Todas las flores abren sus pétalos, lucen sus genuinas siluetas y emanan sus respectivas fragancias, únicas en cada especie.

Por Adriana Zacarías (adriana.zacarias@gruponacion.com.py).

Con la llegada de la consabida estación que protagoniza la cosecha de flores: la primavera, se siente un clima, aroma y despertar distinto, pues también las aves evocan con su festival de cantos, el regocijo que sienten.

Florecimiento

"A partir de la primavera ocurre que los días comienzan a alargarse. Para las plantas la cantidad de horas de luz que reciben para pasar de la etapa vegetativa a la reproductiva o floración es lo que llamamos fotoperiodo. Muchas especies de plantas reaccionan a este estímulo y son por ejemplo las rosas, santa ritas, zinnias, vincas, lirios, agapantus y muchas otras", explica la ingeniera agrónoma Mirta Montiel, propietaria y paisajista del Vivero Fiorella, ubicado en la localidad de Cabañas, Caacupé, considerada el 'Jardín de la capital de Cordillera' por su alta producción de floricultura.

"Durante el invierno, la mayoría de las especies de plantas entran en reposo vegetativo, que se caracteriza por un escaso crecimiento vegetativo general, luego en la primavera reciben el estímulo de los días largos y nos regalan sus exuberantes floraciones", sintetiza Montiel.

Cumplen ciclos

Por su parte, Nilsa Rojas, propietaria de Nilsa Flor, expone: "Todas las plantas tienen un ciclo de vida anual, se forman brotes y raíces nuevas al final de la primavera e inicios del verano, después viene la formación del fruto -en las que los tienen- y crecimiento y desarrollo de la planta, durante todo el verano y el otoño".

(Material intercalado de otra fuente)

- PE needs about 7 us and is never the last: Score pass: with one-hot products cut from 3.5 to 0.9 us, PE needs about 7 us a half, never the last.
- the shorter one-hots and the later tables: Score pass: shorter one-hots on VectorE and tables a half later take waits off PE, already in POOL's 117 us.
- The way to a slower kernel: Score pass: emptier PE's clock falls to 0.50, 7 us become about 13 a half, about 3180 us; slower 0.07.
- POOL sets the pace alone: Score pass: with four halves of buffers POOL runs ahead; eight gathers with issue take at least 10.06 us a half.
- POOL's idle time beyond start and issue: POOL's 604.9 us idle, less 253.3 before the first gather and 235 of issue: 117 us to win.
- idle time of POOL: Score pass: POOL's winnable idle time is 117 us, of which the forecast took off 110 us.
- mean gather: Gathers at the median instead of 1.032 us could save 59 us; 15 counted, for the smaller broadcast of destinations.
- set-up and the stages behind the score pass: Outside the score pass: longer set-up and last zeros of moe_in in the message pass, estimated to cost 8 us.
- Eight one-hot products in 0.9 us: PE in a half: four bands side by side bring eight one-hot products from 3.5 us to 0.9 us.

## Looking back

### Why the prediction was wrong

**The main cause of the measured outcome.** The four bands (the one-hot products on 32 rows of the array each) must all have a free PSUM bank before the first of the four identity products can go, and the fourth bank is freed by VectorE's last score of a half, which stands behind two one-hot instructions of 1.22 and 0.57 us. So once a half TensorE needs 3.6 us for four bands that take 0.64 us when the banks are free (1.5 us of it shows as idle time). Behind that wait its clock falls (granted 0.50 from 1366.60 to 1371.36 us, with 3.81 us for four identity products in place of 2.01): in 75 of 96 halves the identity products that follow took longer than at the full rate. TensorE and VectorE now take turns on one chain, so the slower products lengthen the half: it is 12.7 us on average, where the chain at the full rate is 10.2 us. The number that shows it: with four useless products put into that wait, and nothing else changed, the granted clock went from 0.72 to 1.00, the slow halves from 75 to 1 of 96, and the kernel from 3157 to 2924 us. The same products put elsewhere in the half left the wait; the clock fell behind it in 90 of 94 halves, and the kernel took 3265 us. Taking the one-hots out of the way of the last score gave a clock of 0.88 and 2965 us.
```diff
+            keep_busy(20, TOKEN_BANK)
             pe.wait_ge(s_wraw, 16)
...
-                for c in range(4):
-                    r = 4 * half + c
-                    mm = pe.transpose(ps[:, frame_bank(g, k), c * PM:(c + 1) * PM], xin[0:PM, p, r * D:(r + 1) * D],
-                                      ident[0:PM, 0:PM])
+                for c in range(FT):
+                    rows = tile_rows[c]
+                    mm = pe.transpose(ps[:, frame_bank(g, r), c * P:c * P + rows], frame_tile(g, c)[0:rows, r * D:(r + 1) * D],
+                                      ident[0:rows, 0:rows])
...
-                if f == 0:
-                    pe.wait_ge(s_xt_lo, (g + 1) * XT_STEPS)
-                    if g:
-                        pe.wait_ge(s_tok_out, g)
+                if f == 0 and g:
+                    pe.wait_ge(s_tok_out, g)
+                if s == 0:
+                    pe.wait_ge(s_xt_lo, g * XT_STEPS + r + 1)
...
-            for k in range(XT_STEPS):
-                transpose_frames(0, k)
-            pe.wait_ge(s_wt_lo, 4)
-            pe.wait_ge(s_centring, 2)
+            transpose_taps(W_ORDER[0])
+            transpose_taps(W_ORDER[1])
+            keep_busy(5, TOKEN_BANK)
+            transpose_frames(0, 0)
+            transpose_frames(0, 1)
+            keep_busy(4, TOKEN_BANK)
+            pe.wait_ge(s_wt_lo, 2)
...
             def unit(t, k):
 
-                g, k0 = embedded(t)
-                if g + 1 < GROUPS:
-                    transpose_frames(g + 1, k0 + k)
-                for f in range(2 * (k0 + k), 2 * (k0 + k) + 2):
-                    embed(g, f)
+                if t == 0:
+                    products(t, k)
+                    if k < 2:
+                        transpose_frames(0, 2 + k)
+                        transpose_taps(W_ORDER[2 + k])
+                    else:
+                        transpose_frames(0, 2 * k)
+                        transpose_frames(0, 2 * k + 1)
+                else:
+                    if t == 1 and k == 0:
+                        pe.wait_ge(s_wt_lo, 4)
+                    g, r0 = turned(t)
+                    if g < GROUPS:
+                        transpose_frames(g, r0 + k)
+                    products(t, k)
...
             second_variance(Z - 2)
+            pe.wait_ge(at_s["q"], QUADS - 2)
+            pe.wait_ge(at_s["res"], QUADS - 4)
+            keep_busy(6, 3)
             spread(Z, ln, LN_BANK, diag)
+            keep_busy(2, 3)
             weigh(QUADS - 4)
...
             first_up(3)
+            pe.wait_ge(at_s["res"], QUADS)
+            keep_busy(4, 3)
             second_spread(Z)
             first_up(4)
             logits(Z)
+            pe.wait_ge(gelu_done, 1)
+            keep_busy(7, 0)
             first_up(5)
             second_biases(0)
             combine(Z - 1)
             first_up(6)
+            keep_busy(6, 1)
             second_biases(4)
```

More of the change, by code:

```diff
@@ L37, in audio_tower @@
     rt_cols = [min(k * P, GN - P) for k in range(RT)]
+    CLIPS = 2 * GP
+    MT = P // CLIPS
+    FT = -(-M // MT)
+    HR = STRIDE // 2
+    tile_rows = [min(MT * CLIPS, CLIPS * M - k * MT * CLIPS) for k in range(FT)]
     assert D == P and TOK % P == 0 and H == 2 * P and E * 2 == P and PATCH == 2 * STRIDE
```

"Al final del otoño, las hojas viejas en plantas caducas (que se les cae las hojas) pierden parcialmente o totalmente sus hojas. Después, a finales de otoño, y durante la mitad del invierno, las plantas entran en reposo, preparándose para su trabajo más importante: la floración", detalla.

Este periodo inicia en nuestro país, a partir de la segunda quincena de invierno y permanece durante toda la primavera. Mientras, las que son frutales, procesan sus frutos en la última quincena de primavera.

Recomendaciones

Teniendo en cuenta nuestro tipo de suelo, según Montiel, es importante que durante los primeros meses de esta estación se realice la aportación de macro y micronutrientes a las plantas, es decir, elementos minerales como el nitrógeno, fósforo y potasio. Y los micronutrientes (hierro, cobre, boro, zinc).

"La absorción de los elementos puede ser por las hojas y las raíces según los sistemas de aplicación elegida, que puede ser directamente al suelo o fertirriego. Se puede realizar un abonamiento orgánico con humus, estiércol, compost; o de otro modo inorgánico con algún fertilizante químico", puntualiza la Montiel respecto a los sistemas de abono.

Con relación al tipo de suelo, primero debemos estudiar las circunstancias en las que se encuentra. Los suelos que han sido acechados por la humedad, necesitan reponerse del desgaste de sustancia orgánica.

"Es bueno, al menos después de cada lluvia intensa, reponer tierra abonada y cubrir con una capa de mantillo, para retener un poco más la evaporación de la humedad proveniente del riego o las lluvias", menciona Rojas. "Agosto fue terrible, con la humedad relativa ambiente a menos de 30%. En estas condiciones, era necesario regar dos y más veces al mes, porque todo se seca en pocas horas", concluye.

Plantas que florecen en esta primavera

Plantas perennes: Rosas, lirios, iris, azucena, flor de dura.

Plantas de estación: Amorcito, espuelita, begonias, margarita, crisantemos, pensamientos (viola tricolor hortensis).

Orquídeas de primavera: Dendrobium de todas las especies, miltonias, phalaenopsis, vandas, cyrtopodium, catasetum, oncydium, zigopetallum, trick or treat (truco o trato).